▸ **WHAT YOU SHOULD DO**
Gather each line of the entries below that includes "POOLq".

▸ **SUPPLIED MATERIAL**
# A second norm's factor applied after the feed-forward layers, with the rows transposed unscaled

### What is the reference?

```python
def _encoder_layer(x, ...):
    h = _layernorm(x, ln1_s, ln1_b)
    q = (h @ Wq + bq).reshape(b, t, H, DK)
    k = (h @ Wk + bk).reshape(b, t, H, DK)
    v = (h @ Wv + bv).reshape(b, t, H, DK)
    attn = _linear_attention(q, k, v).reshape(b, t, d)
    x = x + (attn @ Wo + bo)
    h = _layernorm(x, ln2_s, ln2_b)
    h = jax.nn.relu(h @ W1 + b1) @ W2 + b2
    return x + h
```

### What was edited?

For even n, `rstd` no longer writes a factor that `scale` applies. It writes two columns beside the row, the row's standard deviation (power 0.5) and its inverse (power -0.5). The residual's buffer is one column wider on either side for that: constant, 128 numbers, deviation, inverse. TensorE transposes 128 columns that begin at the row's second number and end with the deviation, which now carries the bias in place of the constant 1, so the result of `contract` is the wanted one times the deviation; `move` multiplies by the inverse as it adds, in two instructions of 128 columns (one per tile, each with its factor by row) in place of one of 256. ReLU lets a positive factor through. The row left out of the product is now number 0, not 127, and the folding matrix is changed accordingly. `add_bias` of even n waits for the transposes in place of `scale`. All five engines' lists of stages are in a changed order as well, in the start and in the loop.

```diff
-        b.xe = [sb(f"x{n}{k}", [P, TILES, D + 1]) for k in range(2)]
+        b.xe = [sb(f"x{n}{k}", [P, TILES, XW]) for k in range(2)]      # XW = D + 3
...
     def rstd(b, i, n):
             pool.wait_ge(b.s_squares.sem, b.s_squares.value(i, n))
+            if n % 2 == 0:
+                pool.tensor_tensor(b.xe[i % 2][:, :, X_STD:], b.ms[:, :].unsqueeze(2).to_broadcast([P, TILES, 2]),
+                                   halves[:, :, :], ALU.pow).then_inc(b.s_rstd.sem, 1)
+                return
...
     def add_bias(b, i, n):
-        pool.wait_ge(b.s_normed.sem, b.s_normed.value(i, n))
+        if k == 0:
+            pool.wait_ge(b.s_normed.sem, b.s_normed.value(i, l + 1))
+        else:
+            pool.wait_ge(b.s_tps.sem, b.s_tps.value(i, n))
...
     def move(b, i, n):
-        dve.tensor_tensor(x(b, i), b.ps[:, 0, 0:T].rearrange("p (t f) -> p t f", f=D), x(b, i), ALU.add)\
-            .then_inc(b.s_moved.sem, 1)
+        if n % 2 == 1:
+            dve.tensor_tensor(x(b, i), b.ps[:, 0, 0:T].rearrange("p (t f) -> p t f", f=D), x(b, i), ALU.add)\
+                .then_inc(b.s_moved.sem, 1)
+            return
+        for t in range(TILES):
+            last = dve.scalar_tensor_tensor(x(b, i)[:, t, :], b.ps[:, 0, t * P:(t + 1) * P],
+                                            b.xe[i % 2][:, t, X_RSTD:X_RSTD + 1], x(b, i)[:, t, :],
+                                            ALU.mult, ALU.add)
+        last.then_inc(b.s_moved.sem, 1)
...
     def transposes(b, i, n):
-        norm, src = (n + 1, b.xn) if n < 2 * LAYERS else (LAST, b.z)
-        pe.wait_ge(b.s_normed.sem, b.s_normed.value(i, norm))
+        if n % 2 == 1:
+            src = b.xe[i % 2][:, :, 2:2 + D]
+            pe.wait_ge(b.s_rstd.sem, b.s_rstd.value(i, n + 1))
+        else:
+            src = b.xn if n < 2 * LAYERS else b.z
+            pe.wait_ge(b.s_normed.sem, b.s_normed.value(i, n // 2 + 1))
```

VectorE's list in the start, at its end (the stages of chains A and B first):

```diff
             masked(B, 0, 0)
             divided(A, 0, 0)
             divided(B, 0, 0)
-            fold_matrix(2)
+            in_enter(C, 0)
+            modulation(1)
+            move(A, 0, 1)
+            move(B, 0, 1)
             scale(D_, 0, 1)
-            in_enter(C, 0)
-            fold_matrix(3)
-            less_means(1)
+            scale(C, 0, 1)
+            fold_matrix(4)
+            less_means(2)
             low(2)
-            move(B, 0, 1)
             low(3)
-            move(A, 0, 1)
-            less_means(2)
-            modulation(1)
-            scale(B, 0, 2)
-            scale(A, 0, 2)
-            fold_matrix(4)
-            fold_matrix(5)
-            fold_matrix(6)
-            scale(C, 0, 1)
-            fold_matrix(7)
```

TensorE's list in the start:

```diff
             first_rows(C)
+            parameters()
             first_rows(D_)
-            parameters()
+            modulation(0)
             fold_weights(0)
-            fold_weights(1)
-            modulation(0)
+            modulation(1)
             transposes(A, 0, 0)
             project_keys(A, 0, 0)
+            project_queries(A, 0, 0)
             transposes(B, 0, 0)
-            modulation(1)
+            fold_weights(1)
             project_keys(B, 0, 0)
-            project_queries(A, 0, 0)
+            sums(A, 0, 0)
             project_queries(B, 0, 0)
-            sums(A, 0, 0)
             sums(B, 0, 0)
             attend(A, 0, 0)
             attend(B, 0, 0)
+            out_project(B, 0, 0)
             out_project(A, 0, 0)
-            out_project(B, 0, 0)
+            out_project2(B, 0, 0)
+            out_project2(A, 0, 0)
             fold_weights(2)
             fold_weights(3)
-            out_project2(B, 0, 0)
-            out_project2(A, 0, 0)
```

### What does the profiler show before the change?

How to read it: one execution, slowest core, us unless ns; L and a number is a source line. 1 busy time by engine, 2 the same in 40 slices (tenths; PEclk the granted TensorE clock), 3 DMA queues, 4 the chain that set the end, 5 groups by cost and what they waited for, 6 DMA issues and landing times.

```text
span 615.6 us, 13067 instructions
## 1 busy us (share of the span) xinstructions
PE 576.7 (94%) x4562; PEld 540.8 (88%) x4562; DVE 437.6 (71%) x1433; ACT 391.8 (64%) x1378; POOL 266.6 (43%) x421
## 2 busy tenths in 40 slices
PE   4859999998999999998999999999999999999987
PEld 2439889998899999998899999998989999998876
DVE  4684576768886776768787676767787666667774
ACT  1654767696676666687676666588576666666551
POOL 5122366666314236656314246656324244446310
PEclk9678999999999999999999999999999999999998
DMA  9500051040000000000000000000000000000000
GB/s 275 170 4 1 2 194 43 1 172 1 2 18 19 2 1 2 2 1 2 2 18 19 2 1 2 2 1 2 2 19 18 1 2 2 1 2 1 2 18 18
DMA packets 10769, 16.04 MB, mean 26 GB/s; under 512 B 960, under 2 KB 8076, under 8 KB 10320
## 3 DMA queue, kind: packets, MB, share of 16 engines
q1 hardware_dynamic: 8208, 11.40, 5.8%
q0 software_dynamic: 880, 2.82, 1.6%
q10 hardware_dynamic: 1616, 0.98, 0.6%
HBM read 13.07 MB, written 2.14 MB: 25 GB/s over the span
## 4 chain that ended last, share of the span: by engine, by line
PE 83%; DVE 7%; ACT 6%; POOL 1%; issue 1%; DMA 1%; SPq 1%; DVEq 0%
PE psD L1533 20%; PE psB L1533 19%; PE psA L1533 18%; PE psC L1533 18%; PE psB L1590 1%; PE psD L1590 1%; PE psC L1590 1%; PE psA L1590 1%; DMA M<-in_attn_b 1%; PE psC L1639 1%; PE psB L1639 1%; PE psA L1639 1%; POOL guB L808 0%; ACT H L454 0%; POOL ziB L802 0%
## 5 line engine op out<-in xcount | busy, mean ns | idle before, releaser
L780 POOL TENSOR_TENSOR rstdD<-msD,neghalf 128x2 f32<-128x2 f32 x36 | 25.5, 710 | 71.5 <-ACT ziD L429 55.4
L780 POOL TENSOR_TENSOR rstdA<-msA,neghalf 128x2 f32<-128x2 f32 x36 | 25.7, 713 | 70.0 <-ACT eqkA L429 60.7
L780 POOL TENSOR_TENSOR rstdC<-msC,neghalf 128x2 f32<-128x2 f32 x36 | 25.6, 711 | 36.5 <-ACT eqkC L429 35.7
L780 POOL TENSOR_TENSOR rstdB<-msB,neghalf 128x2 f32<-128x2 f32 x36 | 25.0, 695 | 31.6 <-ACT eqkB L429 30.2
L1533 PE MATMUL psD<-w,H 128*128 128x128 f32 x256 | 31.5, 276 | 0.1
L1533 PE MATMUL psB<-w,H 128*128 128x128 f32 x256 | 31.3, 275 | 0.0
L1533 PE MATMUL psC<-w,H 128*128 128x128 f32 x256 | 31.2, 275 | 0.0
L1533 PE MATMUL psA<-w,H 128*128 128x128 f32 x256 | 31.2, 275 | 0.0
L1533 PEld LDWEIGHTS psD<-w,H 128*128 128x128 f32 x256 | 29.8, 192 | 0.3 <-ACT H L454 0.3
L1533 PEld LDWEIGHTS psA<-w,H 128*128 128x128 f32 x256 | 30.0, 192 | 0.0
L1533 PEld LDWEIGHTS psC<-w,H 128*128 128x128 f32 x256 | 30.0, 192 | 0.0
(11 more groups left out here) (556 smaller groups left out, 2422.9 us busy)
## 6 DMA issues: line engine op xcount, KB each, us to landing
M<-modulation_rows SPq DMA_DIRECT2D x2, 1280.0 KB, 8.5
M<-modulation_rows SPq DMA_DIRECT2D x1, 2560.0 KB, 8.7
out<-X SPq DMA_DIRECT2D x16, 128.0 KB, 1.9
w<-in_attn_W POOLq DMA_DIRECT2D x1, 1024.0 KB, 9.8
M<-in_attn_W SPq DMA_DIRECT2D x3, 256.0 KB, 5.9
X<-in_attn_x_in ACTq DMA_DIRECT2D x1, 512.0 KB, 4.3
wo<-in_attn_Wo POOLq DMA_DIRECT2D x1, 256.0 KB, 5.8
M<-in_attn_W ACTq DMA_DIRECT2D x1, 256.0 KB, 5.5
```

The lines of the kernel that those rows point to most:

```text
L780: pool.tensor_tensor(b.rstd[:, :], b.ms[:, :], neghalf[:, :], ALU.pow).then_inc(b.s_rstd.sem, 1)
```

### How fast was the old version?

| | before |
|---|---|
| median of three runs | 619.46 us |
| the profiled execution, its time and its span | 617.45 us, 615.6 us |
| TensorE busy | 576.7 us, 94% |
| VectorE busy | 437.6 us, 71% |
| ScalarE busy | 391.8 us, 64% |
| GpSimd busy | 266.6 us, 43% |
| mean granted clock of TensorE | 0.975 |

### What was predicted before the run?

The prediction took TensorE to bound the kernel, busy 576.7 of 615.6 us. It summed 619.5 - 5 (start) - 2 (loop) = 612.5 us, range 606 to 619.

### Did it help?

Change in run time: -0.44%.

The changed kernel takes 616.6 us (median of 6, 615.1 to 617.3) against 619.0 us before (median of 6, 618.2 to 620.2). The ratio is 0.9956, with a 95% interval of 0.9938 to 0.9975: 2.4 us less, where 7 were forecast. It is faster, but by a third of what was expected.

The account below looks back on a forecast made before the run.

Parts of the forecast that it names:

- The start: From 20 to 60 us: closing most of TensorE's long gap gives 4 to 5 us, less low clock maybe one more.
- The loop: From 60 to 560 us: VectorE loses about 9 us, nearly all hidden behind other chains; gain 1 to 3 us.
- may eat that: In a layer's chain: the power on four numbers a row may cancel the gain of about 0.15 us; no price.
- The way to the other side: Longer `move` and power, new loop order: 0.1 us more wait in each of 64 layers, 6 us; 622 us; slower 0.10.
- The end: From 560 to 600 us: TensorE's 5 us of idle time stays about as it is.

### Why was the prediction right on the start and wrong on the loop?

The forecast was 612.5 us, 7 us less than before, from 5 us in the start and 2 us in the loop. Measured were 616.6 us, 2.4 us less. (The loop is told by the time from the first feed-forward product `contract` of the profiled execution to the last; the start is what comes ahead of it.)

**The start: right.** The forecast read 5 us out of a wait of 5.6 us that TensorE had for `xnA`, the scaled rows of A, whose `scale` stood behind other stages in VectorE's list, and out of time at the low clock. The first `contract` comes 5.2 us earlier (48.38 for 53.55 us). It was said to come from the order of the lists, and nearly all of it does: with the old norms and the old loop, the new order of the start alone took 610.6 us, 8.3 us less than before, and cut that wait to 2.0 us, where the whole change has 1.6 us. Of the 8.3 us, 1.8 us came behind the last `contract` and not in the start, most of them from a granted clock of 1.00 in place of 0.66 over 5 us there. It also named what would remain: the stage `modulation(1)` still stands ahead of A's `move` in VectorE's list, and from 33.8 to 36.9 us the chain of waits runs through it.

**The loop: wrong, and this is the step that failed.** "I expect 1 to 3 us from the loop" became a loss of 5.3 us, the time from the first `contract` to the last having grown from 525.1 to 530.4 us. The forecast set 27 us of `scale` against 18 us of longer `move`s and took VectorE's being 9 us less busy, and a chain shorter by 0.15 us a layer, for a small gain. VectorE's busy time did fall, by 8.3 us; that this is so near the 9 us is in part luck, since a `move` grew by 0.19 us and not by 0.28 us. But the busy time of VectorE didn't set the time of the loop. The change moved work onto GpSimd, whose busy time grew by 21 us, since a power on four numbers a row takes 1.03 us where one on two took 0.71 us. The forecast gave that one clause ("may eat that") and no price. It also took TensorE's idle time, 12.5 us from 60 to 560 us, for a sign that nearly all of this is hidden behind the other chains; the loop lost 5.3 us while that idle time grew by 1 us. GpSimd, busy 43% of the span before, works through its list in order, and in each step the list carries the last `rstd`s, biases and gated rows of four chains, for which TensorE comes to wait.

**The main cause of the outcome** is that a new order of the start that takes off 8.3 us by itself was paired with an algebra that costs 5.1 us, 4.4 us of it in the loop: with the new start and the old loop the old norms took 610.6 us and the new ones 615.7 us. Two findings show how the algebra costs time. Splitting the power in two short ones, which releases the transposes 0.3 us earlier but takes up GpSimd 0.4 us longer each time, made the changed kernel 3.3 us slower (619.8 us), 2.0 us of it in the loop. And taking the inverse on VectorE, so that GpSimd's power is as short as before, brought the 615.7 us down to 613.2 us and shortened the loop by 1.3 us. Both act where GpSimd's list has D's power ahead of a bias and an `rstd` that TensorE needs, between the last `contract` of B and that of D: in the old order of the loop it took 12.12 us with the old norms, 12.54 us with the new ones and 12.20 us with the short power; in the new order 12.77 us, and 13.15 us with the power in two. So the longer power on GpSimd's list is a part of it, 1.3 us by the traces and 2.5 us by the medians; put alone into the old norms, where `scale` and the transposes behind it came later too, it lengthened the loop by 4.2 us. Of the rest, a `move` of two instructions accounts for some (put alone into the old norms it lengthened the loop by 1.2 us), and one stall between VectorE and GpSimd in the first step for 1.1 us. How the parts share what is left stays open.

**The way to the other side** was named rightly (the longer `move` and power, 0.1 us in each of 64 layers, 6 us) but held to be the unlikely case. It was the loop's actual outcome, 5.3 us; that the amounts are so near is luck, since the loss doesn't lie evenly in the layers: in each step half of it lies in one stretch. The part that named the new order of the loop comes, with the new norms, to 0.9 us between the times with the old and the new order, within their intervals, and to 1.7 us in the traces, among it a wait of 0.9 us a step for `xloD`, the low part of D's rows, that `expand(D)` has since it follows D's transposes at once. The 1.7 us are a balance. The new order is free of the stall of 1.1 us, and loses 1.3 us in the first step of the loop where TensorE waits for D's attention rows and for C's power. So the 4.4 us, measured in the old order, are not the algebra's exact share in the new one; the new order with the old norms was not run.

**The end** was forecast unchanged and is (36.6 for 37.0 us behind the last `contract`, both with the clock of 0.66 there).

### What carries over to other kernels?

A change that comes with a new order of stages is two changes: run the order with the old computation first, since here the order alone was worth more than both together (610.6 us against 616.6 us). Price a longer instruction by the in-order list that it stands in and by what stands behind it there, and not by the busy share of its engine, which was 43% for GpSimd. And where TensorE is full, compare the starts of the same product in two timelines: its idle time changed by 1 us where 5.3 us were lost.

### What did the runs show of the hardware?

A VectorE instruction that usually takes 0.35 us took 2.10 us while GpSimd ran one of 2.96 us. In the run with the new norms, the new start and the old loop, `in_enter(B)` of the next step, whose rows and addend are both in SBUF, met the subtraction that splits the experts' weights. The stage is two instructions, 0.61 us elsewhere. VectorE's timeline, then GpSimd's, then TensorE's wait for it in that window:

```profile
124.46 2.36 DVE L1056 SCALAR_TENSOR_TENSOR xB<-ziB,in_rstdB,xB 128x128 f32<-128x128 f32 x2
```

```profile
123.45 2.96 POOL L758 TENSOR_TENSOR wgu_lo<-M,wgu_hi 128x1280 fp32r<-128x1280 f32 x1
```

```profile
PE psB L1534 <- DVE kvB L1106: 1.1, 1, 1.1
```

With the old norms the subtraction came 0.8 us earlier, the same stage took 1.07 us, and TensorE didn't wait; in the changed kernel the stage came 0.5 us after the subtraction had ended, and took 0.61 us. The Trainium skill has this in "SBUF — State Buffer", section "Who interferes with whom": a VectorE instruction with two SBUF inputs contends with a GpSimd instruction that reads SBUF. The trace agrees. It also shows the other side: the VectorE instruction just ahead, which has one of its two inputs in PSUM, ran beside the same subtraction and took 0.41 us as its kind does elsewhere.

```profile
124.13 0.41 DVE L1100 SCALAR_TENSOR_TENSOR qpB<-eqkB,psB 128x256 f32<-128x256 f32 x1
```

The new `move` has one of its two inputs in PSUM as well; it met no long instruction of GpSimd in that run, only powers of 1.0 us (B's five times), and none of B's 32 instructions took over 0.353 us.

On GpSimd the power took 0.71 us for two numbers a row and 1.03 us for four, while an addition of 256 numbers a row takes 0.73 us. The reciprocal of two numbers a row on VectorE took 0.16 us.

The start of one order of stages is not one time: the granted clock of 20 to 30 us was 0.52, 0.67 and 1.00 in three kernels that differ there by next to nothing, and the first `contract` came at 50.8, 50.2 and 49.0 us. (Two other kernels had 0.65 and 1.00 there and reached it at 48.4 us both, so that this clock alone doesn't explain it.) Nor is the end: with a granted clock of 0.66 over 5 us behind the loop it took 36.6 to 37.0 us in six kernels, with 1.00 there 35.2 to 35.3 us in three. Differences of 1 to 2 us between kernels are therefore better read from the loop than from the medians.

---

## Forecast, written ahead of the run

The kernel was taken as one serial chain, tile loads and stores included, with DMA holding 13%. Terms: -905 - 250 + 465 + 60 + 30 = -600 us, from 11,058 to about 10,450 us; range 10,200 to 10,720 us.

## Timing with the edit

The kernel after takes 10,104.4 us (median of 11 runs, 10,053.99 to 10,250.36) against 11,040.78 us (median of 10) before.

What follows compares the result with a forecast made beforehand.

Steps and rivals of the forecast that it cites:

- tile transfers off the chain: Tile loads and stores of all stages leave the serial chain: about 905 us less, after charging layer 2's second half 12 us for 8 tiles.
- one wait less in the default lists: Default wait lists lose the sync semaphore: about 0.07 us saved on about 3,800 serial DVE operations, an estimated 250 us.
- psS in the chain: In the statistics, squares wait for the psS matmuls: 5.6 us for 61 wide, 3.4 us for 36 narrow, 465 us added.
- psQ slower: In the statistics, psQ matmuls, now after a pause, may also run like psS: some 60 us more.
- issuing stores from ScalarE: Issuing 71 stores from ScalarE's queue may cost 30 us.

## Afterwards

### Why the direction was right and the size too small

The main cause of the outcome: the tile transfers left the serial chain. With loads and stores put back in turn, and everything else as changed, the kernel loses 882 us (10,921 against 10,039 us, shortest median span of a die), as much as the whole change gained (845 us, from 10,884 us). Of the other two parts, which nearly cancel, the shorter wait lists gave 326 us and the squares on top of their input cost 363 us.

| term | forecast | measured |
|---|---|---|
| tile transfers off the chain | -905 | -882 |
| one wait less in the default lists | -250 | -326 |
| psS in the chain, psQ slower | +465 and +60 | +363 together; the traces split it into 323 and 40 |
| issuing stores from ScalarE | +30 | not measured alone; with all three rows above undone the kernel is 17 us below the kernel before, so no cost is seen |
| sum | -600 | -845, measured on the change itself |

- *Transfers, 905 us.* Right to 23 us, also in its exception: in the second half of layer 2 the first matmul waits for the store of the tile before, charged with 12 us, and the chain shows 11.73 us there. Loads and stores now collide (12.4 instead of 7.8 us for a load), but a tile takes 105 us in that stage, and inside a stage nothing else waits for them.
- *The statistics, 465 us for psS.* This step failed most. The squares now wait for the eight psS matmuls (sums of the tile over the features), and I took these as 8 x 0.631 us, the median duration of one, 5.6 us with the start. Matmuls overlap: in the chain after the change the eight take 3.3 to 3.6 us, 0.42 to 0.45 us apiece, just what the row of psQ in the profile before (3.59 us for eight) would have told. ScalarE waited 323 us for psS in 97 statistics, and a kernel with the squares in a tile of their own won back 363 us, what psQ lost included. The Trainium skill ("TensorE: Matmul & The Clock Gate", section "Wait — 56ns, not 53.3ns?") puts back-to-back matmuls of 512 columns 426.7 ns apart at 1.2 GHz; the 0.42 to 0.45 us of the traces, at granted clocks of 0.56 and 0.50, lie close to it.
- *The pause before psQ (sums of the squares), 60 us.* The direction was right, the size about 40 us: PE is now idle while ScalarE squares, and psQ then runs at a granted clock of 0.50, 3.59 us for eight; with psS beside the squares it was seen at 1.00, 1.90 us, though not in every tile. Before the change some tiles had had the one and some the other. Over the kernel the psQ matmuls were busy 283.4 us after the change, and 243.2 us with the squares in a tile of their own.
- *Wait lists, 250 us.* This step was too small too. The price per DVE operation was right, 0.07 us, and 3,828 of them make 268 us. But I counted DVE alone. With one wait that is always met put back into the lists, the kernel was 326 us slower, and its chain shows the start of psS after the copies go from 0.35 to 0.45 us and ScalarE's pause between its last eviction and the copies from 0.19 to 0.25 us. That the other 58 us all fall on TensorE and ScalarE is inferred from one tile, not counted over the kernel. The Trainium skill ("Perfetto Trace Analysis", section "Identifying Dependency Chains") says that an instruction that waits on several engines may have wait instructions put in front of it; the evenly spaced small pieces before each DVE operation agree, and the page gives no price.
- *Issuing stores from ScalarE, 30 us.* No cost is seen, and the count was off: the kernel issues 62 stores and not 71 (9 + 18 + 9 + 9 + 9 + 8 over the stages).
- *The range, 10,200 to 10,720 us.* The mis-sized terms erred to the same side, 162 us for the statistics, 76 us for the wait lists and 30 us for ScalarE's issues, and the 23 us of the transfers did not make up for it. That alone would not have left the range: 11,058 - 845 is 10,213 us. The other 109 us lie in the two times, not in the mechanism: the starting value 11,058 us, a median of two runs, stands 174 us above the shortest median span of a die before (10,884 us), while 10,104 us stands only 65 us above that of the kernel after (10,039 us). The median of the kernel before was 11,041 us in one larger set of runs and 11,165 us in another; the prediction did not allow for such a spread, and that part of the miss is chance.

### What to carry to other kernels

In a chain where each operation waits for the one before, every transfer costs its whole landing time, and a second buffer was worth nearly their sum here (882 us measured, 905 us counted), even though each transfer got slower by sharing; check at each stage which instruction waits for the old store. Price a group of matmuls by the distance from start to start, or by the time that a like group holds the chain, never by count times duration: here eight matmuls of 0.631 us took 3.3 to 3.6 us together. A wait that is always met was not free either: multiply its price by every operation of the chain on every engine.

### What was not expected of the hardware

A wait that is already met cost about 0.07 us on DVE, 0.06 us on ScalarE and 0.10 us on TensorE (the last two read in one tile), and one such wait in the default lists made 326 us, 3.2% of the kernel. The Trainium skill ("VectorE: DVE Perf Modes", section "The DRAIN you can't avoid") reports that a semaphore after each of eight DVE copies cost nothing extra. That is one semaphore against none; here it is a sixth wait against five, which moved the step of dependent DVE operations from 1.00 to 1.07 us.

▸ **RESPONSE**
w<-in_attn_W POOLq DMA_DIRECT2D x1, 1024.0 KB, 9.8
wo<-in_attn_Wo POOLq DMA_DIRECT2D x1, 256.0 KB, 5.8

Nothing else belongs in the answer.